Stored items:
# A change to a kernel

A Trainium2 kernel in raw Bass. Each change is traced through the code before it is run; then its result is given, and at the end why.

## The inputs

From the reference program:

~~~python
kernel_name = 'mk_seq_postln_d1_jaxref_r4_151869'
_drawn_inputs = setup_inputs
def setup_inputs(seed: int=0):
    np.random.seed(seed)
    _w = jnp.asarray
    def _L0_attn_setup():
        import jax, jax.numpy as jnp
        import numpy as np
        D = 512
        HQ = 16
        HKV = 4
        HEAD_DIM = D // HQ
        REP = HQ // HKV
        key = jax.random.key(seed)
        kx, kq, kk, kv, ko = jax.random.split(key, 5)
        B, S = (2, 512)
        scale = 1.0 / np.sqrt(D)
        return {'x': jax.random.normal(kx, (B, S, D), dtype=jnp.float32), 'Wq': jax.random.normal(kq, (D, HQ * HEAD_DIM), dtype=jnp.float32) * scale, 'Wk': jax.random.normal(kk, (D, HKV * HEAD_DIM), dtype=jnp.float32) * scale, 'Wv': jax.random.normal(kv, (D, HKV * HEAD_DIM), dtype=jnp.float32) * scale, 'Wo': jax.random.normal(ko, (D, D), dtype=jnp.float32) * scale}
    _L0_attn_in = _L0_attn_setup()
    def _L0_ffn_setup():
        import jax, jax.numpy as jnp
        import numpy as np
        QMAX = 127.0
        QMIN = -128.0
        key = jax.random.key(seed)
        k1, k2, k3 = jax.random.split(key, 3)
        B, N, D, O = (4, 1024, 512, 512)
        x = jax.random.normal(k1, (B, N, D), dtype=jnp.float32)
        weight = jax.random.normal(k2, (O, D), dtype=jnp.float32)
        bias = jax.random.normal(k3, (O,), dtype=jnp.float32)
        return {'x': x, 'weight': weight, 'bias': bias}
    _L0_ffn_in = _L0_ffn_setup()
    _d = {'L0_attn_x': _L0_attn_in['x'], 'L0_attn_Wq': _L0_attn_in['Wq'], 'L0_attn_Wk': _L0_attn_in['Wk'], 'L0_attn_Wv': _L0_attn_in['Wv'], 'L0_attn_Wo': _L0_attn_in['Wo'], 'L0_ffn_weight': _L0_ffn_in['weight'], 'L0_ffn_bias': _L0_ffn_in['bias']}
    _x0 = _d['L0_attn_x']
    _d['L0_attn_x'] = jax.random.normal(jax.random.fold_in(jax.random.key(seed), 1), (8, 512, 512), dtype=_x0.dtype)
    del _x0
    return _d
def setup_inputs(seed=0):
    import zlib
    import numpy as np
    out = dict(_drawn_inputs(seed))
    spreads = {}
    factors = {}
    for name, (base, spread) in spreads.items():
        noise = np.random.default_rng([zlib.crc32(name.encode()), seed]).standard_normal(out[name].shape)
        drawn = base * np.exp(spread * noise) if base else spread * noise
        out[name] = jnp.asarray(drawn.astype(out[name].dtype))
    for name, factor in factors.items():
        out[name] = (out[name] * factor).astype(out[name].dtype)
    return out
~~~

---

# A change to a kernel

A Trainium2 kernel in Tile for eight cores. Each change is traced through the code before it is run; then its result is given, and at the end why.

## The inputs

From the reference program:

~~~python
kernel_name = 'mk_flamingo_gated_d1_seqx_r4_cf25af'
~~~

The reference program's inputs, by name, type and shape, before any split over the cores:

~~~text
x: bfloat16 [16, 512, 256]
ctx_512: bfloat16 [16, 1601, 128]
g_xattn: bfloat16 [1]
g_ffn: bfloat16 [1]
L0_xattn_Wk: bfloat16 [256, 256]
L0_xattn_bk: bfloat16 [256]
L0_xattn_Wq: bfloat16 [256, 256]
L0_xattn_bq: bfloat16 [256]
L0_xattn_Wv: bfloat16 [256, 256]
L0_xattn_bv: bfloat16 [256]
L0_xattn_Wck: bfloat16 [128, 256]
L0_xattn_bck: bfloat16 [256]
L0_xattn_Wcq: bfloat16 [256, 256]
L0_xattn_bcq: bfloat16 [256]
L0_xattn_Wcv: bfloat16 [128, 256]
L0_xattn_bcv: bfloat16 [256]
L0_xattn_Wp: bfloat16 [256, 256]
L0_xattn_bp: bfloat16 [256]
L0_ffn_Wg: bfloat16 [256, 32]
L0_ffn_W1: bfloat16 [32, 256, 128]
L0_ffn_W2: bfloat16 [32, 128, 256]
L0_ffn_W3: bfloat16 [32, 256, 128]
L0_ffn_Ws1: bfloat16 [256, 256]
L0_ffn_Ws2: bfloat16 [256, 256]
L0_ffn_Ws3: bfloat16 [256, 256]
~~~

...

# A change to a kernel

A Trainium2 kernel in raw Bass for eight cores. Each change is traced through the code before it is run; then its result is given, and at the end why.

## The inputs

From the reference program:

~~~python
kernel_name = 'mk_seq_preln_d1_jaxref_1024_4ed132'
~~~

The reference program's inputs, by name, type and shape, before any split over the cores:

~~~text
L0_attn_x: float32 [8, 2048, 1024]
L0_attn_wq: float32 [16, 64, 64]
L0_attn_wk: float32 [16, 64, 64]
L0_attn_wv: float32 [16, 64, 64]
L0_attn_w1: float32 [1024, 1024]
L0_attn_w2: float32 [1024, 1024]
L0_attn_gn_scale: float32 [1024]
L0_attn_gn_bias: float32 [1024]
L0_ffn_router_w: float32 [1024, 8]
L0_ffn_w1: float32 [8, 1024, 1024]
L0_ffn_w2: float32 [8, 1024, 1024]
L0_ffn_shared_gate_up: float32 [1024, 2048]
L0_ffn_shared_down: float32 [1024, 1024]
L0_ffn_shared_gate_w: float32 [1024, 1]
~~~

◆ Exercise ◆
Using the records above, select and copy every line that has the word "spreads".

◆ Response for this exercise ◆
    spreads = {}
    for name, (base, spread) in spreads.items():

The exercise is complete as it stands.